Field Notes · 2026-04-20 · 4 min read

The ten-second rule

Ten seconds is the break-even point for meeting capture. Under 10 seconds, people use the right tool. Over 10 seconds, they take a photo and move on. Here's how that number shaped everything in BoardSnap.

I arrived at the ten-second rule empirically, not theoretically.

I watched beta users at the moment a meeting ended. The meeting is over. People are starting to move. There's a window — maybe 90 seconds — where the whiteboard is still on the wall and the room still belongs to you. What tool do you reach for in that window?

I timed it. Users who reached for their camera app (no BoardSnap) took an average of 4.2 seconds from the end of the meeting to the photo. Users who opened BoardSnap took an average of 8.7 seconds.

The 4.5-second gap was the competition.

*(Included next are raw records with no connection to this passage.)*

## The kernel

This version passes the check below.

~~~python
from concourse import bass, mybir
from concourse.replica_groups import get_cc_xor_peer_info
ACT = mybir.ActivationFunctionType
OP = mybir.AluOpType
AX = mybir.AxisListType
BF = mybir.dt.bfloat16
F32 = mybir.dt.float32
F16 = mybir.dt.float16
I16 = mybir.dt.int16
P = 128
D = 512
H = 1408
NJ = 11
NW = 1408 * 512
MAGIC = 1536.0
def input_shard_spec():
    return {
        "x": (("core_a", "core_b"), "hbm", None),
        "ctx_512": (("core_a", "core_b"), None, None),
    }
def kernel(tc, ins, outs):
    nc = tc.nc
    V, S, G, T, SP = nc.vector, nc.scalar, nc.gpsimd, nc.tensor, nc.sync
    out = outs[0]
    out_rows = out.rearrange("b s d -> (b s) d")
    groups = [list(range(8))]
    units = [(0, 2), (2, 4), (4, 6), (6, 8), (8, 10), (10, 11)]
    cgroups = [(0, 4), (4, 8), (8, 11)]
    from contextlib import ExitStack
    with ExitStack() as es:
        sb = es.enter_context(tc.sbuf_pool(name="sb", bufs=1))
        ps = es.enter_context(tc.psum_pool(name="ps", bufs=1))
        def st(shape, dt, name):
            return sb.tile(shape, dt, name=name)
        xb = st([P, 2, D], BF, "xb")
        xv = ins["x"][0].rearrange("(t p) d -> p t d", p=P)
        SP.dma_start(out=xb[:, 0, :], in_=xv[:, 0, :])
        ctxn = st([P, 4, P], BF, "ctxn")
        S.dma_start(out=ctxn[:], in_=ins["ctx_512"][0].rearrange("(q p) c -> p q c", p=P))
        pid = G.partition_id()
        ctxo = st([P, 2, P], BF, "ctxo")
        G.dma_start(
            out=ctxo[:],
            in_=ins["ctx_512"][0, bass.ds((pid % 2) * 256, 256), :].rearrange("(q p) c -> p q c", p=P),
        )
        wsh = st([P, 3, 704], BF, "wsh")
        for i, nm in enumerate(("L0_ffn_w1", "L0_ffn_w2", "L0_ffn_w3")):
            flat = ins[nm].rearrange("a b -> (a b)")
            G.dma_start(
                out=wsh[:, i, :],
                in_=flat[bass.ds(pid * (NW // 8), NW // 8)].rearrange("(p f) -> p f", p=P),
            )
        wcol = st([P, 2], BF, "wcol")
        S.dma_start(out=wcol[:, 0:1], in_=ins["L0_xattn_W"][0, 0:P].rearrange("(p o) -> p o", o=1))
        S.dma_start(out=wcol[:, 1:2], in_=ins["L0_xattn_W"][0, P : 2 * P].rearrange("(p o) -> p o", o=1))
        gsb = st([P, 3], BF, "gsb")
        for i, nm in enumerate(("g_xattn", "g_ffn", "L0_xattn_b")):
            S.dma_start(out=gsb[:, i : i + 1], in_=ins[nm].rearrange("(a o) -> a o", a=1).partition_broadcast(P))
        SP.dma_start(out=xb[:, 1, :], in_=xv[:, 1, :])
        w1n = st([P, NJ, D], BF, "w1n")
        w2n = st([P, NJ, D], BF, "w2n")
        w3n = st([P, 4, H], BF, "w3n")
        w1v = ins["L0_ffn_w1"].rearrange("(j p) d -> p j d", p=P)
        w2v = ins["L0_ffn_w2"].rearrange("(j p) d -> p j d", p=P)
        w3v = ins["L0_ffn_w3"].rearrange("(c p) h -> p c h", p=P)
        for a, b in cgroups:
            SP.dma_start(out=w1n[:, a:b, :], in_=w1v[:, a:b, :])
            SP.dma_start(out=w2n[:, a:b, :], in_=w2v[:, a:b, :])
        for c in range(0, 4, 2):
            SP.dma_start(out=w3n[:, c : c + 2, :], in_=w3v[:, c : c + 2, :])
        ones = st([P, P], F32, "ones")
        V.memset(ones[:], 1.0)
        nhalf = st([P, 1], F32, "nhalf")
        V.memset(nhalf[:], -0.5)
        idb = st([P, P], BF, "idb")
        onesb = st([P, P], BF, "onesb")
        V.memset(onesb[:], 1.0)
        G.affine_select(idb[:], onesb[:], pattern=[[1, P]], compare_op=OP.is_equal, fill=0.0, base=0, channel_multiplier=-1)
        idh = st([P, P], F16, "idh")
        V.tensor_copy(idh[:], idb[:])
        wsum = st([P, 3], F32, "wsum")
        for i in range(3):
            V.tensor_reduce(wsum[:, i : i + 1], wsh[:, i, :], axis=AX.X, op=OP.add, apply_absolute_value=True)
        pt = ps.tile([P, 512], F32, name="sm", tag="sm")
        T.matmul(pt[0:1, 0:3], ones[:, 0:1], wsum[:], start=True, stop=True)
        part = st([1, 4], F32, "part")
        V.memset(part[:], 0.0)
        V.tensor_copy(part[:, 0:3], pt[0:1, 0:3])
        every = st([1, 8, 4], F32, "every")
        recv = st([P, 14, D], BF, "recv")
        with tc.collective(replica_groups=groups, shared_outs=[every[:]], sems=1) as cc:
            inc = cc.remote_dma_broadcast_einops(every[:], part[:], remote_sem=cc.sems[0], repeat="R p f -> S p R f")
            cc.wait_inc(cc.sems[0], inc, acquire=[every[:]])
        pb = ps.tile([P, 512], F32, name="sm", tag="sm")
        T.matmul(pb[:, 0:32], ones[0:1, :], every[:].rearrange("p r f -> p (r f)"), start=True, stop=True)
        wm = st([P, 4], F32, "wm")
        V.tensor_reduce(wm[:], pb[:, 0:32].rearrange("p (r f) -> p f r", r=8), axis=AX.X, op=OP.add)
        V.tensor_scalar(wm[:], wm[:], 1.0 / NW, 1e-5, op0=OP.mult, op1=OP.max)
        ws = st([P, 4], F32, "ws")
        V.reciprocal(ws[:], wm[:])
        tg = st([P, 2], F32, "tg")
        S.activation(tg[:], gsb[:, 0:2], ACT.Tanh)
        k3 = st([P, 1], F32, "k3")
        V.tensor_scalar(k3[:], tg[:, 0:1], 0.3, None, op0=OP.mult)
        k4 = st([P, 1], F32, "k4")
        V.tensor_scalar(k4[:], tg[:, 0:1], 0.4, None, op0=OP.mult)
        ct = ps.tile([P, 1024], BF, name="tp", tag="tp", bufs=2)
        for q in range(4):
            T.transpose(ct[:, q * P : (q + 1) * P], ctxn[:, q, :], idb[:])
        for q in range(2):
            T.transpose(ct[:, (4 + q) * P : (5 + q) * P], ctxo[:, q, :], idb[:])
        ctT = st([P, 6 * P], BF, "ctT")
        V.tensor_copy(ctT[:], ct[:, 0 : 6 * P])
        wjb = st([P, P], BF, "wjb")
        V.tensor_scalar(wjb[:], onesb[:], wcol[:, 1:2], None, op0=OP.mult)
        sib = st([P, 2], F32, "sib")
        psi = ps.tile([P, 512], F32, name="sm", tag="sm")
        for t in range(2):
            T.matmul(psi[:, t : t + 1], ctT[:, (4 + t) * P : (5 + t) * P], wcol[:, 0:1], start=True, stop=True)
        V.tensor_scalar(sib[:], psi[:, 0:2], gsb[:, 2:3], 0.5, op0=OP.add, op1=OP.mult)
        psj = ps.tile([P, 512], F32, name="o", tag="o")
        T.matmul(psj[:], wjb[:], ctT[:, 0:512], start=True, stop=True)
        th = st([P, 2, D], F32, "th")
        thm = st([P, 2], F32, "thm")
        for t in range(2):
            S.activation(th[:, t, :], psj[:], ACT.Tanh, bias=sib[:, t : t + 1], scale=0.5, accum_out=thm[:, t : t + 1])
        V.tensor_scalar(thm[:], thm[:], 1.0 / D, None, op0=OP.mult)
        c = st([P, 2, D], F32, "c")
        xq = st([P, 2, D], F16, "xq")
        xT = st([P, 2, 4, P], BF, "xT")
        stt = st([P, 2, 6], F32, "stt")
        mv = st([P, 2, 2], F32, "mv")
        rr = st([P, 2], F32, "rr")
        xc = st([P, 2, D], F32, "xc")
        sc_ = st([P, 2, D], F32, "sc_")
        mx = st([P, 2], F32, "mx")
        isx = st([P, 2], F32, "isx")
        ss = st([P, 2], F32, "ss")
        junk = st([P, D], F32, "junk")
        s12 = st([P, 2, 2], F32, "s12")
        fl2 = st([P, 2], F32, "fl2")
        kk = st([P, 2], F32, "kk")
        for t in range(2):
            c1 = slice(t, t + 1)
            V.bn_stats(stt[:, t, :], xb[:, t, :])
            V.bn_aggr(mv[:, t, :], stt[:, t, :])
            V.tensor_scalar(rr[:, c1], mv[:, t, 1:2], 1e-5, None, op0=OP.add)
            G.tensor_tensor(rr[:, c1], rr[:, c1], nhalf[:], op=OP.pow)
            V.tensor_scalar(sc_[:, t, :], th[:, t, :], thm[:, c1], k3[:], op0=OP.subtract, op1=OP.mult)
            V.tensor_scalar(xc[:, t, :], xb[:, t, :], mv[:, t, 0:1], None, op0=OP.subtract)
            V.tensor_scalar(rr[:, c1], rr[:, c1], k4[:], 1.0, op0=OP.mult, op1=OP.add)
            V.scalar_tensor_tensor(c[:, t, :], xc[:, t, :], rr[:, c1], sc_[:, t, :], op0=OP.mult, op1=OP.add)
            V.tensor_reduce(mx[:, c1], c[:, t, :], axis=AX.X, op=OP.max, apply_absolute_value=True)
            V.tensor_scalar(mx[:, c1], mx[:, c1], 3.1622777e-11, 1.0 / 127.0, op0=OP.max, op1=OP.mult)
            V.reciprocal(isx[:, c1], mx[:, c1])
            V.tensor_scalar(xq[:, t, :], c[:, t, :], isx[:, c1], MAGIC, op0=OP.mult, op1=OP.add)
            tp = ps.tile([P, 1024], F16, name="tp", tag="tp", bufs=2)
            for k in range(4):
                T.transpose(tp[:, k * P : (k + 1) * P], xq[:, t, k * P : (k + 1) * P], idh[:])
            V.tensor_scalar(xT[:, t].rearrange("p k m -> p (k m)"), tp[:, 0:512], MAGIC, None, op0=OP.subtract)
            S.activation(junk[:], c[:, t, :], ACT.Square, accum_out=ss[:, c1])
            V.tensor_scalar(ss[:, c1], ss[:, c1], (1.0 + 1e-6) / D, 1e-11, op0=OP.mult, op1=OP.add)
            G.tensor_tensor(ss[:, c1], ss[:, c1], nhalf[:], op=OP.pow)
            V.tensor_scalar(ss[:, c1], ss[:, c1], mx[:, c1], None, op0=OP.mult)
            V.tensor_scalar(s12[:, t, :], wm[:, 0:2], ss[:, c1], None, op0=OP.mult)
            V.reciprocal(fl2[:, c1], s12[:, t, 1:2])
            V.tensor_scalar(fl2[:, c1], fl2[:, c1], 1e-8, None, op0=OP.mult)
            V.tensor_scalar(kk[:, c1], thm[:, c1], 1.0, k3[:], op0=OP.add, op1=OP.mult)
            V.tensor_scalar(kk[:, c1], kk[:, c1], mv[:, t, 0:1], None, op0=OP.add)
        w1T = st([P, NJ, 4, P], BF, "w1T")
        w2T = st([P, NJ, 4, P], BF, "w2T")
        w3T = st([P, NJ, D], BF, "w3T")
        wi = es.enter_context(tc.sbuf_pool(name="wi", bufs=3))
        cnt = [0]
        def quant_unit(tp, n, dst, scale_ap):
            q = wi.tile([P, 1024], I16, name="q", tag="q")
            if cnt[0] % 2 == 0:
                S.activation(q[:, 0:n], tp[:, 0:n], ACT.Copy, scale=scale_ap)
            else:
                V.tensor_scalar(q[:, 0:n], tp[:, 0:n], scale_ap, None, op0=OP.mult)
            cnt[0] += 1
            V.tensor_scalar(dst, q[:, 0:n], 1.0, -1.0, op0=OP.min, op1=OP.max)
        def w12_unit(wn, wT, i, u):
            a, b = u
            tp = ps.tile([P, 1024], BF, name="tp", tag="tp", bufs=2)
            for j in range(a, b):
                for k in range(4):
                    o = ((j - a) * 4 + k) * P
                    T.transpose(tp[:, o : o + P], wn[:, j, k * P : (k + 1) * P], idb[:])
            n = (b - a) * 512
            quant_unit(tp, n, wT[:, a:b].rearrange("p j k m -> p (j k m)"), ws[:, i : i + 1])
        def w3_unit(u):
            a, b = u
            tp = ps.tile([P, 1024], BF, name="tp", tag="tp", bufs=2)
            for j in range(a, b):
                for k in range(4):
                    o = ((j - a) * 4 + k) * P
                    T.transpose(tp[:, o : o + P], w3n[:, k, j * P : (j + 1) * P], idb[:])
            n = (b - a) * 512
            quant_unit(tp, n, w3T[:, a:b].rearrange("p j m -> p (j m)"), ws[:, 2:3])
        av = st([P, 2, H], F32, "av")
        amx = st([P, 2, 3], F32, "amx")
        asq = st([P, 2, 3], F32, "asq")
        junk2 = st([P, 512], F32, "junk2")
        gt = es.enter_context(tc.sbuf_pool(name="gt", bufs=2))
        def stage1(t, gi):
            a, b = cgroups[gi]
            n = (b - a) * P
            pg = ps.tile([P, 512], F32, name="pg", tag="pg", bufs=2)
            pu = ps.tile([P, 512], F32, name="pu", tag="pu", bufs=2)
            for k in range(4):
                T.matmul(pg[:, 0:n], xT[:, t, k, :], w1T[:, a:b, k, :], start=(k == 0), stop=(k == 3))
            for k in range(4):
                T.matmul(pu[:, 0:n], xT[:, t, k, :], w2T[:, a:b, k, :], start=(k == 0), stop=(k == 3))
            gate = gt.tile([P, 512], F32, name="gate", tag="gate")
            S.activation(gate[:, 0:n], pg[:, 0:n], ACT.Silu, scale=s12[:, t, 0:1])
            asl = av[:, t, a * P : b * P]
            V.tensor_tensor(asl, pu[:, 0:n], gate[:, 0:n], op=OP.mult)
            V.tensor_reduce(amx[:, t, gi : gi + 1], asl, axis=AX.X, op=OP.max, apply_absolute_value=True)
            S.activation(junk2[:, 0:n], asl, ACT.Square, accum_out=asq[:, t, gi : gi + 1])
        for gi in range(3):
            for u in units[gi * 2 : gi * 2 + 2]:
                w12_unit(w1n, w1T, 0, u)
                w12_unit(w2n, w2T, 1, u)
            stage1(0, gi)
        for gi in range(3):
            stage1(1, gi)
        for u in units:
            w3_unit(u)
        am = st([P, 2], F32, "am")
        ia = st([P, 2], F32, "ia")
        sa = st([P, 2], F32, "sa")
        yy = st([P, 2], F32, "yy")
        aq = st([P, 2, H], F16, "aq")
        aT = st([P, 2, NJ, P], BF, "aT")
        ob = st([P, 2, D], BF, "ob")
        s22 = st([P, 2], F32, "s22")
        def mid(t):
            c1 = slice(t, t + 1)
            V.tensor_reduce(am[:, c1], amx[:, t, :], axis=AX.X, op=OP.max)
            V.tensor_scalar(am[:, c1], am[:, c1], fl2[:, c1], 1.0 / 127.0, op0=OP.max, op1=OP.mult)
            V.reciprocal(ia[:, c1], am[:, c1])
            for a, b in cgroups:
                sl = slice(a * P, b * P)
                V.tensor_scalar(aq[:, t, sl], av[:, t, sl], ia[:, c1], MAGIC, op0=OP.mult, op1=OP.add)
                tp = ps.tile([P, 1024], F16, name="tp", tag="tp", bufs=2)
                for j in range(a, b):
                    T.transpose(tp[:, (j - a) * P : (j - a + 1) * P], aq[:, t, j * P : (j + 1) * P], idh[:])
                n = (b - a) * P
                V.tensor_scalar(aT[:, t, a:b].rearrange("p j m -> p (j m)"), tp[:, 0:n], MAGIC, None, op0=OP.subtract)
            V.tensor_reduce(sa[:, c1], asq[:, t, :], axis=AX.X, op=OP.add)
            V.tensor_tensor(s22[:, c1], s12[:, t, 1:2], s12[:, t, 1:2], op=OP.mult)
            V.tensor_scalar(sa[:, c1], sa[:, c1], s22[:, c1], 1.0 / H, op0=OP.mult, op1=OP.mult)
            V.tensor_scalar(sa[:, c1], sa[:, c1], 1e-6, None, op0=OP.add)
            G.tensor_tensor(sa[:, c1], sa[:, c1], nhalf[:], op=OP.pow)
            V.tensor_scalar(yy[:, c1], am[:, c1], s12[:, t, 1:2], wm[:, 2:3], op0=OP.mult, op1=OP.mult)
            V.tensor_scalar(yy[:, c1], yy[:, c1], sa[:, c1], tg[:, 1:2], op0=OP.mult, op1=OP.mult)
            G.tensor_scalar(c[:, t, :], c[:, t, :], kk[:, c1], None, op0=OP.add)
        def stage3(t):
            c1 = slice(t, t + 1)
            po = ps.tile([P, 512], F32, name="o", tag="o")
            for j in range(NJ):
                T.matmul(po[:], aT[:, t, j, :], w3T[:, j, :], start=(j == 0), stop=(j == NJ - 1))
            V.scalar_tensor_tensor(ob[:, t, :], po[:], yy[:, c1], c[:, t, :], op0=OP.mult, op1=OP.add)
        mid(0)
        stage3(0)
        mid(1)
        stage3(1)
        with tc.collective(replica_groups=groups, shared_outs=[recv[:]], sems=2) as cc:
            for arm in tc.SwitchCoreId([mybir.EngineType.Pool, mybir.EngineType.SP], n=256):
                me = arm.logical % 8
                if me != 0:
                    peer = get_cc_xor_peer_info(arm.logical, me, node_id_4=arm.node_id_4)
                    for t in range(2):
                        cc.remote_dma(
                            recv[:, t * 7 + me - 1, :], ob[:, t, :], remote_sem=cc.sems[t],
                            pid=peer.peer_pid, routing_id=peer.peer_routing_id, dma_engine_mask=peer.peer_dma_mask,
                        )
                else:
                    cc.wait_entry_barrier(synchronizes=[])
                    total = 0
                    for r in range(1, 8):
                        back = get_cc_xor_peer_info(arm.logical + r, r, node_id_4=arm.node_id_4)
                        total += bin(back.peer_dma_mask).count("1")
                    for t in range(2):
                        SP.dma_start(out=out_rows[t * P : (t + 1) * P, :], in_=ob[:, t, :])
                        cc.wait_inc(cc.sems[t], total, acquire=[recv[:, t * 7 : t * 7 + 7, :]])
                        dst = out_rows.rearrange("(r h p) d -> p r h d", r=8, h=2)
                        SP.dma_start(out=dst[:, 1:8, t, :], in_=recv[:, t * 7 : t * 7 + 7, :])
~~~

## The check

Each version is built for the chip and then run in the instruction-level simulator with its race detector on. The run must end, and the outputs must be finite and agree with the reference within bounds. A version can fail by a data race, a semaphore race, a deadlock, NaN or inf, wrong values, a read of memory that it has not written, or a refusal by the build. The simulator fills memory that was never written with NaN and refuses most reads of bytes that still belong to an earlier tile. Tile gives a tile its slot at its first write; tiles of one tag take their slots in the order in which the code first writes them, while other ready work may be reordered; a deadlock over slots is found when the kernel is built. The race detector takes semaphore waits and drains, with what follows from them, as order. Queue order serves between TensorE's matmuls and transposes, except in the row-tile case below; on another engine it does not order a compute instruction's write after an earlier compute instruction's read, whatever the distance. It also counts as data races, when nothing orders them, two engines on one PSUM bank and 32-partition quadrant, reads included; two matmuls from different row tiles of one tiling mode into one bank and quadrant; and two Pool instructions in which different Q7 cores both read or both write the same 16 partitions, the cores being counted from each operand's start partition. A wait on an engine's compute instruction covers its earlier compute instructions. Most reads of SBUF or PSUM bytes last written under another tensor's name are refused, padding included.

When the meeting ends, the camera app is already there. You open it, point, shoot. Done. If BoardSnap took 15 seconds, users wouldn't bother — the camera app is faster and good enough for the job they're doing (taking a photo, posting to Slack).

At 8.7 seconds, the additional value BoardSnap provides — the analysis, the action items, the structured output — justifies the additional 4.5 seconds over taking a plain photo.

But that justification has a ceiling. I modeled it: if BoardSnap's core flow took 15 seconds, the majority of users would default to the camera app. If it took 5 seconds, it would be genuinely competitive with the camera app even for users who weren't thinking about action items.

Target: under 10 seconds, camera open to snap confirmed.

### How we built to the threshold

The cold start problem (covered in a separate post) was part of this. A 3.2-second startup ate most of the budget before the user even opened the camera.

But the in-flow steps matter too:

  • Camera to detection: VisionKit runs in real-time in the viewfinder. By the time you've pointed the phone at the board, detection is usually already locked. Zero marginal time.
  • Detection to capture: one tap on the shutter. We resisted the temptation to add a confirmation dialog at this step. One tap, committed.
  • Capture to analysis: the image is immediately queued; the capture confirmation card appears in under a second. Analysis happens in the background. Total blocking time: under 1 second.

The blocking portion of the flow — camera tap to confirmed capture — is under 3 seconds on a warmed app. The analysis is non-blocking. You can leave the room while it runs.

### Why ten seconds specifically

The ten-second threshold isn't magic. It's approximately the time it takes to open a fresh app on an iPhone, navigate to a capture function, and take a photo. If BoardSnap's blocking flow is within that budget, the app doesn't feel slower than the alternative.

There's also a meeting-transition psychology to it. When a meeting ends, you have about 90 seconds of focused attention before the transition to the next thing fully absorbs you. Ten seconds is comfortably within that window. Thirty seconds is not.

### The headline number

The BoardSnap homepage says "ten seconds." That's the number that tests well, it's the number that's accurate on warm start, and it's the number that matters for the meeting-end use case.

On cold start (first-ever launch or after a week with no opens), we're closer to 12–14 seconds to the first completed snap. On a warmed app — which is almost always the case for a regular user — we're under 10.

The ten-second target is a constraint that runs through every performance decision in the app. When something makes the critical path longer, we notice. When we ship a fix that brings it back, we celebrate.